With "excess deaths" allegedly running at circa 1000 per week above the expected rate, how can this be?

And what is "Age-standardised mortality" anyway?

According to the WHO:

"Definition:

The age-standardized mortality rate is a weighted average of the age-specific mortality rates per 100 000 persons, where the weights are the proportions of persons in the corresponding age groups of the WHO standard population"

Whilst this may be a useful concept for the WHO when comparing how one nation is faring with another nation with respect to deaths from a particular cause across the various age groups, I suggest that using this concept to compare deaths in successive years within a single population is simply inappropriate. The WHO "standard population" of itself has nothing to tell us about the population of England and Wales in successive years. 

According to the ONS:

"Source: Office for National Statistics - Monthly mortality analysis ...

  1. Age-standardised mortality rates per 100,000 people, standardised to the 2013 European Standard Population"

My comment would be that whilst the "2013 European Standard Population" might be better (or worse) than the "WHO standard Population" it still doesn't tell us anything about England and Wales, and is equally inappropriate.

To say that "older people tend to die more than younger people" is a truism and we correct for that by working in deaths per 100,000 within age group, and comparing age group by age group separately across the years. 

But we still need a way to work out the total summation across age groups - if 100 per 100,000 of the 40-49s die, how do we add that to 87 per 100,000 of the 30-39s dying?

If we really want to count the real life cost of deaths over different age groups over successive years then the the proper conversion would be to multiply the deaths in each age group by the number of lost years (approximated by counting the years up to our expected life-span).

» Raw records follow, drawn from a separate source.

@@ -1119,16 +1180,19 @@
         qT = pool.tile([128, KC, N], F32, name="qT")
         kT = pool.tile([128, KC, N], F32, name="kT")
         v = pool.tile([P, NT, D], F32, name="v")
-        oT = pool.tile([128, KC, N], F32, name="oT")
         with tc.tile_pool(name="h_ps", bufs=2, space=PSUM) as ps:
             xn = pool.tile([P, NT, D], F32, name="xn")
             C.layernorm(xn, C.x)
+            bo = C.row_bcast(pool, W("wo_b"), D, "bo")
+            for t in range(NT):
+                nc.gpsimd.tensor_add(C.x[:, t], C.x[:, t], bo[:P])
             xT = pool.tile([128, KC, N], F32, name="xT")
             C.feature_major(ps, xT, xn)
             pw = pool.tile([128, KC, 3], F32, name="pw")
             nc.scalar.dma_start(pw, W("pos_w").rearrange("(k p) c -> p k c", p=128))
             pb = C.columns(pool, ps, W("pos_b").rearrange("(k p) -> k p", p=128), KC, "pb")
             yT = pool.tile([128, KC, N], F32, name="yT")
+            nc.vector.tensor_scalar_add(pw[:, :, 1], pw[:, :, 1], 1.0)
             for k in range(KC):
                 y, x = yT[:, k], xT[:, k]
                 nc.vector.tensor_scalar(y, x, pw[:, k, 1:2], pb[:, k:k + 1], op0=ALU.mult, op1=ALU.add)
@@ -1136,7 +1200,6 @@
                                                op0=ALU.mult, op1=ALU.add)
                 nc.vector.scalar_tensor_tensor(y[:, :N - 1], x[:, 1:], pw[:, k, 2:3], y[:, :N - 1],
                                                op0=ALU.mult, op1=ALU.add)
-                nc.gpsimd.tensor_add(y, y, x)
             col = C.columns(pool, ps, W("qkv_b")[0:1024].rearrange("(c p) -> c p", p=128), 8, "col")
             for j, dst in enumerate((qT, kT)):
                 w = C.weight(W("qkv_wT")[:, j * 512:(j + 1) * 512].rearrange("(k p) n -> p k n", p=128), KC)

So if our expected lifespan is 85 years, and 100 people per 100,000 die in age group 40 to 49 years, then we would count life lost as (approx) 100 x (85 - 45) = 4000 years per 100,000 people in that age group. If there are 1M people in the 40-49 group then that equates to 40,000 life-years lost and we can simply add all these lost life-years across all age groups together to get the total life-years lost of that population in that year. 

If you want to be really persnickety you could then scale the result for each year to get a figure of lost life-years per 100,000 of total population, to account for a rising or falling population overall.

I'm not convinced that anybody has done that yet.

Until somebody can come up with these calculations, in my view we don't have a valid measure by which we can compare "excess life lost" across age groups over consecutive years within a single population, and the argument is therefore largely irrelevant misleading and futile.